The first part of Van Nieuwerbergh’s theory, so far, has been proven correct. According to a recent report by the investment management company Colliers, 18.1% of New York office space was vacant in the first quarter of 2024, the highest number ever recorded (up 8.1% from 2020). But while some media organs would argue that the second part has been realized too, NYPD reports show overall crime rates trending downward (although felony assault and sexual assaults have gone up).

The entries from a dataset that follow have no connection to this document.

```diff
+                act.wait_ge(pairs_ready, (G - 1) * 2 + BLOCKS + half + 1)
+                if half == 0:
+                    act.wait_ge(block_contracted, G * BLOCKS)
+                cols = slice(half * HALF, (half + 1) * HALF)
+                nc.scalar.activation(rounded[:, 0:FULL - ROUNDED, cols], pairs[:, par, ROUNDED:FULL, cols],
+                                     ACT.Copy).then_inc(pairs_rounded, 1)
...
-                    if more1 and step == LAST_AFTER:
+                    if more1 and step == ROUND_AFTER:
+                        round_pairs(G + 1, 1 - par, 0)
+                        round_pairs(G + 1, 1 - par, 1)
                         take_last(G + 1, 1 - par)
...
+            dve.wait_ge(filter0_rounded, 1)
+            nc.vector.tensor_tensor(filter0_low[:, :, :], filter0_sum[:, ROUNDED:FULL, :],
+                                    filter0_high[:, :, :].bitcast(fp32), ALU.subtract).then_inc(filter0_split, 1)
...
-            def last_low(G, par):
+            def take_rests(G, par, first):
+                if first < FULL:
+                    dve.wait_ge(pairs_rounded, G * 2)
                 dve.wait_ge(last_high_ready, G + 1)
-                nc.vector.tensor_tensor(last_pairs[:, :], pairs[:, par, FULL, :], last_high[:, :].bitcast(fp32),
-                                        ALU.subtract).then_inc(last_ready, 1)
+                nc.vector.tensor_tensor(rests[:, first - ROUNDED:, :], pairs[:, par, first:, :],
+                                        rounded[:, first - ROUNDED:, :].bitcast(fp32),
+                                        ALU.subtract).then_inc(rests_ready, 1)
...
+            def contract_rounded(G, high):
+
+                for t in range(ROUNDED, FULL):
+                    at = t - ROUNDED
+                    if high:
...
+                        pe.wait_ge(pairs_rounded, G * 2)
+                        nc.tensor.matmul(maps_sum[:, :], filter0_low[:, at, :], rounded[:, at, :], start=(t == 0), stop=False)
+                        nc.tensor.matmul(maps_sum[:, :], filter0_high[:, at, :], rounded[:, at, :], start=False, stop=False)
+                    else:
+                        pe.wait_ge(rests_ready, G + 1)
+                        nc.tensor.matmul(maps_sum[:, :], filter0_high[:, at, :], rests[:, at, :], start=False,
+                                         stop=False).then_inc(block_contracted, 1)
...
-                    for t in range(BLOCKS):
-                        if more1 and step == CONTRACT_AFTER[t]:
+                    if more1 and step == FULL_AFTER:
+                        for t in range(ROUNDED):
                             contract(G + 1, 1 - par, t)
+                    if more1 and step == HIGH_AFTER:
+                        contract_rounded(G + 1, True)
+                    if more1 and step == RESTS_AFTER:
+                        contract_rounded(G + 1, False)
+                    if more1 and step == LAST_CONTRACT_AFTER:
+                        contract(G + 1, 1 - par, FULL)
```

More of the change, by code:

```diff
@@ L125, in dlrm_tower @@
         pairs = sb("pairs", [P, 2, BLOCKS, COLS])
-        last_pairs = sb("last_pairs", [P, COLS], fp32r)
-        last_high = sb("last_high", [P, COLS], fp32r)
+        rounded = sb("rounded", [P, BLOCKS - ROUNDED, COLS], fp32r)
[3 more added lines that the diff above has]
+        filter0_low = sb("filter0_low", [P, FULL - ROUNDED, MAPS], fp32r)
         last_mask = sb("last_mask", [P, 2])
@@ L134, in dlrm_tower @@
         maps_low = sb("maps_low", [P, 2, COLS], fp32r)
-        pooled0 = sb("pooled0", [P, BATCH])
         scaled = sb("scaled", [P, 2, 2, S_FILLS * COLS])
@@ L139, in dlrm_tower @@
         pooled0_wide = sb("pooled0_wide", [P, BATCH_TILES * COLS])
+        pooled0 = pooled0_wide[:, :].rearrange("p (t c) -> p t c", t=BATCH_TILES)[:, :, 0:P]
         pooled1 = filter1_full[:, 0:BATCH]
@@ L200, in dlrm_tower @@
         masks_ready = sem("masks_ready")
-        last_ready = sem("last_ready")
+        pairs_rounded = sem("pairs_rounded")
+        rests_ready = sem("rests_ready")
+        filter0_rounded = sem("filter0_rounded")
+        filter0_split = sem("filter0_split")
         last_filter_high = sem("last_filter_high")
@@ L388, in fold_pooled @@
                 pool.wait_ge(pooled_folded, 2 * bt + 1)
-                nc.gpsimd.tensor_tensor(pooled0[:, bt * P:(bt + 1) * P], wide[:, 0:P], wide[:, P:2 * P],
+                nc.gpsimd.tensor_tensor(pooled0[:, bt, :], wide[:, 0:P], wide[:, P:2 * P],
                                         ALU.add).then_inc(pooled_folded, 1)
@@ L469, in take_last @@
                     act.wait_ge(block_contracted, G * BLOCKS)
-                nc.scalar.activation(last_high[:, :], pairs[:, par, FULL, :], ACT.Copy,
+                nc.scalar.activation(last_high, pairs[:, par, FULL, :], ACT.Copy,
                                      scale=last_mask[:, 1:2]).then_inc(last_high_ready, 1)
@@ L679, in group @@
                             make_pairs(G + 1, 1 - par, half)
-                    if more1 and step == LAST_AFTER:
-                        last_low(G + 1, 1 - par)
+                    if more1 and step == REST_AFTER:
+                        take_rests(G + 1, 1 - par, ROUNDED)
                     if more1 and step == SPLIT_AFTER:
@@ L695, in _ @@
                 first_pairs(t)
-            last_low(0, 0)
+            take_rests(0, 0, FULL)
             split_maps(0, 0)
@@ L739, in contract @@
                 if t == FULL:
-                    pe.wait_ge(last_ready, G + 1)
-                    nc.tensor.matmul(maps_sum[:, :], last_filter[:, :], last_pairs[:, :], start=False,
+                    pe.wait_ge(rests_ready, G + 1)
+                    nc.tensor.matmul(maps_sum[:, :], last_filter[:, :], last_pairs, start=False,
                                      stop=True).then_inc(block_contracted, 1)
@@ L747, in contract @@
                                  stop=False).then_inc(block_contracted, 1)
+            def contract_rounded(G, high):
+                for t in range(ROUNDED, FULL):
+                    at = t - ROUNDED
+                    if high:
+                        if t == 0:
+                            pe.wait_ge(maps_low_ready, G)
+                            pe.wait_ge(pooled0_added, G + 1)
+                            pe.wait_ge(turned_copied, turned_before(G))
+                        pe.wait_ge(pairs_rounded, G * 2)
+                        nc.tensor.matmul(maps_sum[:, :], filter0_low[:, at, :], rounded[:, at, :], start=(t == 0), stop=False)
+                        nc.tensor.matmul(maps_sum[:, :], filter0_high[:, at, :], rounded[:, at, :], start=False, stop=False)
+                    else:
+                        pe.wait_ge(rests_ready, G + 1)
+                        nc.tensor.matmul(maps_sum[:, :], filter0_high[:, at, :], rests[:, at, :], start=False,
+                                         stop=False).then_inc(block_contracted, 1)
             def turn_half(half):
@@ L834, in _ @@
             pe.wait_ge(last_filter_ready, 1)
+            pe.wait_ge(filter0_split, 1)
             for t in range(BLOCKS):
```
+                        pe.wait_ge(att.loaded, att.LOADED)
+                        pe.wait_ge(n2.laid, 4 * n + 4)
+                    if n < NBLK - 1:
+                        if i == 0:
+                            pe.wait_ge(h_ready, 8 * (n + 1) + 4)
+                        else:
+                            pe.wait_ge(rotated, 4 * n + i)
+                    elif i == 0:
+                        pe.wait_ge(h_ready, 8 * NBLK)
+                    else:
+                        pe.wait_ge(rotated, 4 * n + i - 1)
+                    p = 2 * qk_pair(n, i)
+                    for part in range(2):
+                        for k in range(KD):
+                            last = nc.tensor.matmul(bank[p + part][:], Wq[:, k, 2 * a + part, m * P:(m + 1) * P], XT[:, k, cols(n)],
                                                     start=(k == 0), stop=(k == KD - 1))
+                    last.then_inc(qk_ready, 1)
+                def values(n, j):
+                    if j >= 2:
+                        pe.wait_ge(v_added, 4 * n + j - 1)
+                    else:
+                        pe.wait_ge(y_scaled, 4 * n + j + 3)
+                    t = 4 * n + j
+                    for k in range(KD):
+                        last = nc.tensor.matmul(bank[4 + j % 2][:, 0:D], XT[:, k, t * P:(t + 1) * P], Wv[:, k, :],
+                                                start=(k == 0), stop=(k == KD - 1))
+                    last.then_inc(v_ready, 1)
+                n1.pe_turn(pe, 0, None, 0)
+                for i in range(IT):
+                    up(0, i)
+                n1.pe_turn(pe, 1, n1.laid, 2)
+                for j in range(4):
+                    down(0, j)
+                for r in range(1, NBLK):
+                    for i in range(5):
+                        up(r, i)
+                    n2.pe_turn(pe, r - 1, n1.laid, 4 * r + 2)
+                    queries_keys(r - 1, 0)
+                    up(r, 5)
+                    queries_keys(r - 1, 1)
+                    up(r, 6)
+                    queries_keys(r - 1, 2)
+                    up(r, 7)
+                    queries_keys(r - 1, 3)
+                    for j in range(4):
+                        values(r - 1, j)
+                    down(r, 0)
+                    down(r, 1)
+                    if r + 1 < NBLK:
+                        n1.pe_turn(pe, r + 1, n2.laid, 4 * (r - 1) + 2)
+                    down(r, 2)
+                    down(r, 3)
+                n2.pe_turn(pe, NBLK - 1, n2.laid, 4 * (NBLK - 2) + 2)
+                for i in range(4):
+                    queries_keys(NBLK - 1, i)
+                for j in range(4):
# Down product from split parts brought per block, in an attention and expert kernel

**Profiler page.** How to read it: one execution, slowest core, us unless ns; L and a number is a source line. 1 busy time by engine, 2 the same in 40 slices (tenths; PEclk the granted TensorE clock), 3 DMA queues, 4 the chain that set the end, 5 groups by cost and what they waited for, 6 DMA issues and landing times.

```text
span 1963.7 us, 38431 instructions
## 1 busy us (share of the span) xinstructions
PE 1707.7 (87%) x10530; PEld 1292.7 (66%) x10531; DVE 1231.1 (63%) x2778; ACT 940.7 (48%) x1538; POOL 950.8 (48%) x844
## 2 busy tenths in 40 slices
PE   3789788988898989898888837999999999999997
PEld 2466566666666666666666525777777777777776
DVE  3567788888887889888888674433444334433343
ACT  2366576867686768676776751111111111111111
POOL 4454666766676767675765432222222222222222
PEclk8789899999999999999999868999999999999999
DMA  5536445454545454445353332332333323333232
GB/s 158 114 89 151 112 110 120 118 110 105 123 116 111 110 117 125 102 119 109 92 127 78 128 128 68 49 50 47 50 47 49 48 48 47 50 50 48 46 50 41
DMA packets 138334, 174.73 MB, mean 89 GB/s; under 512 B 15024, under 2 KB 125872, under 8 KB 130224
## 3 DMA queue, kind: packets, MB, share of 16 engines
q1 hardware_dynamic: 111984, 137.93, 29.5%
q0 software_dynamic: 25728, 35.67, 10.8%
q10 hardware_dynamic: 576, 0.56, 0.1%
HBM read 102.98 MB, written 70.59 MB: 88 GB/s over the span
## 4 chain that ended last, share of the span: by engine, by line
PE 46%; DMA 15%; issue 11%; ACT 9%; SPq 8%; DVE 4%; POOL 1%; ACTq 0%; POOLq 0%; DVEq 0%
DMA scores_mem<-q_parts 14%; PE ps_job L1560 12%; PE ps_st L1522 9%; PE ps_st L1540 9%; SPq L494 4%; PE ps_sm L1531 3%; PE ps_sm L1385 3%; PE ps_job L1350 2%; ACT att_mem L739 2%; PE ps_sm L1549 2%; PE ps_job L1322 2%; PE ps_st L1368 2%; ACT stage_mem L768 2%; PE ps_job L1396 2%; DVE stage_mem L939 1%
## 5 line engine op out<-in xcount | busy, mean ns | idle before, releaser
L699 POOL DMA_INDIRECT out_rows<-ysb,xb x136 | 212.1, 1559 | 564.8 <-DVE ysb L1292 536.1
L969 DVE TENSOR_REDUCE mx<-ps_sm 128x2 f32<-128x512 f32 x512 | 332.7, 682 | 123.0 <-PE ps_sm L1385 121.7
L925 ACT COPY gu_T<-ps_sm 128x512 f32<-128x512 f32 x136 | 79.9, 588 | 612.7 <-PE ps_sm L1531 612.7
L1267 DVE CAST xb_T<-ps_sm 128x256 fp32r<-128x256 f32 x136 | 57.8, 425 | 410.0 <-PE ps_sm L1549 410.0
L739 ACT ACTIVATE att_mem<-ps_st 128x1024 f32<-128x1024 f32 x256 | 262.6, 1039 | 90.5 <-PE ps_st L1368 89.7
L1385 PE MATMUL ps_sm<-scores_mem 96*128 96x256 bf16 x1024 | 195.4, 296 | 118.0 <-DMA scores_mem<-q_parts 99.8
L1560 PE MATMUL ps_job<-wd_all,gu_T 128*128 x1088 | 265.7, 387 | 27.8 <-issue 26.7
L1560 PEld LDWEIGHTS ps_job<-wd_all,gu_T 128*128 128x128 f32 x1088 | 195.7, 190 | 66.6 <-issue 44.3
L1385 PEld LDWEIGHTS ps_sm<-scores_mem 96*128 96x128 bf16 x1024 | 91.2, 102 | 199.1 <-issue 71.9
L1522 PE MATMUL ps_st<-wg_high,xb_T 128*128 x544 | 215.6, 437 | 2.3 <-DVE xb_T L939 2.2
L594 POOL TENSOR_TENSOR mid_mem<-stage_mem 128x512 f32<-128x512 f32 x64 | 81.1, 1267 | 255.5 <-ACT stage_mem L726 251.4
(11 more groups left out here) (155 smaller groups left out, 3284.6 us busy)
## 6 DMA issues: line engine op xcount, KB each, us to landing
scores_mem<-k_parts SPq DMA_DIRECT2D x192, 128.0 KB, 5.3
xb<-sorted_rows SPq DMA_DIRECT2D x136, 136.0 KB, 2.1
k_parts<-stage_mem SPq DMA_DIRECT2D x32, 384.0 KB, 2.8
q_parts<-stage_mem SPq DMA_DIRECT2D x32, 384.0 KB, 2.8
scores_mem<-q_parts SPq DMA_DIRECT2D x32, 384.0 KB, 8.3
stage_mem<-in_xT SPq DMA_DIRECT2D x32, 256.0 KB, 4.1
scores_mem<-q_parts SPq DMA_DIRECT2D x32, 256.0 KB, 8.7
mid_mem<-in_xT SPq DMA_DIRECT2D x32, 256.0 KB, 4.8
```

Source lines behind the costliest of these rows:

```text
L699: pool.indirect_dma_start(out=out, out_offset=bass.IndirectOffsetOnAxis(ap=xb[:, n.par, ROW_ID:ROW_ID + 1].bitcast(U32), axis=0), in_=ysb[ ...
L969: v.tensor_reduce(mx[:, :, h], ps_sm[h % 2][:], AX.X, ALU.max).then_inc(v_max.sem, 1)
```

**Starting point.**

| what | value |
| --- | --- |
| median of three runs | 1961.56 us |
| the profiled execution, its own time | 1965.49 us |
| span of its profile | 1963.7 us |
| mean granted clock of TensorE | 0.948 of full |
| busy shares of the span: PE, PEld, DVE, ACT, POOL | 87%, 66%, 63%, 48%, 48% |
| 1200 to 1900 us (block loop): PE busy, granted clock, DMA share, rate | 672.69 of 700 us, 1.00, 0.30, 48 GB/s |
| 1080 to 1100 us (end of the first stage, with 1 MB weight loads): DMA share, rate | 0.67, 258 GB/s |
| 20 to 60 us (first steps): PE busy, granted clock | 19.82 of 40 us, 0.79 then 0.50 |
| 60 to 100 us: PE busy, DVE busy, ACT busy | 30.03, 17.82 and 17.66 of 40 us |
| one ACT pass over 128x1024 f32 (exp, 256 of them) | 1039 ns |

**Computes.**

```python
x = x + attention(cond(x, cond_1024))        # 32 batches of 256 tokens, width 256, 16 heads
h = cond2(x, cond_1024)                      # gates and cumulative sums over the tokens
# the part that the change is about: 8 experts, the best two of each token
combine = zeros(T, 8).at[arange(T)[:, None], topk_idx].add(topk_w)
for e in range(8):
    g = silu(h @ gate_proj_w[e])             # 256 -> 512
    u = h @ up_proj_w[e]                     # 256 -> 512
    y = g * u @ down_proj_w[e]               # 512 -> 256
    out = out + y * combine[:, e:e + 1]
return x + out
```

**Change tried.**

But both sides of the doom loop conversation miss some essential points: One, that the process, if it indeed happens, will likely take years, if not decades, to fully come to fruition; and two, that the doom loop has played out in New York City before — and while it did lead to the predicted loss of public services and increase in crime, which were indeed serious consequences, it also directly helped birth the late 20th century arts culture that played a role in the City’s improved financial fortunes (and gentrification/housing crisis) in the 21st century.

SoHo emerges

In the early 20th century, New York was a major hub for manufacturing and industrial labor. But starting in the early 1950s, tax incentives and technological innovations led many factories to relocate, taking their jobs and tax dollars with them. At the same time, a postwar tightening of immigration laws and the trend of “white flight” to the suburbs gradually emptied out the city’s working-class and immigrant neighborhoods. It all came to a head in 1975, when the City was forced to declare bankruptcy. Municipal jobs and services were cut, leading to a further exodus of residents and jobs, a decrease in tourism and (though correlation is not causation) a significant rise in crime.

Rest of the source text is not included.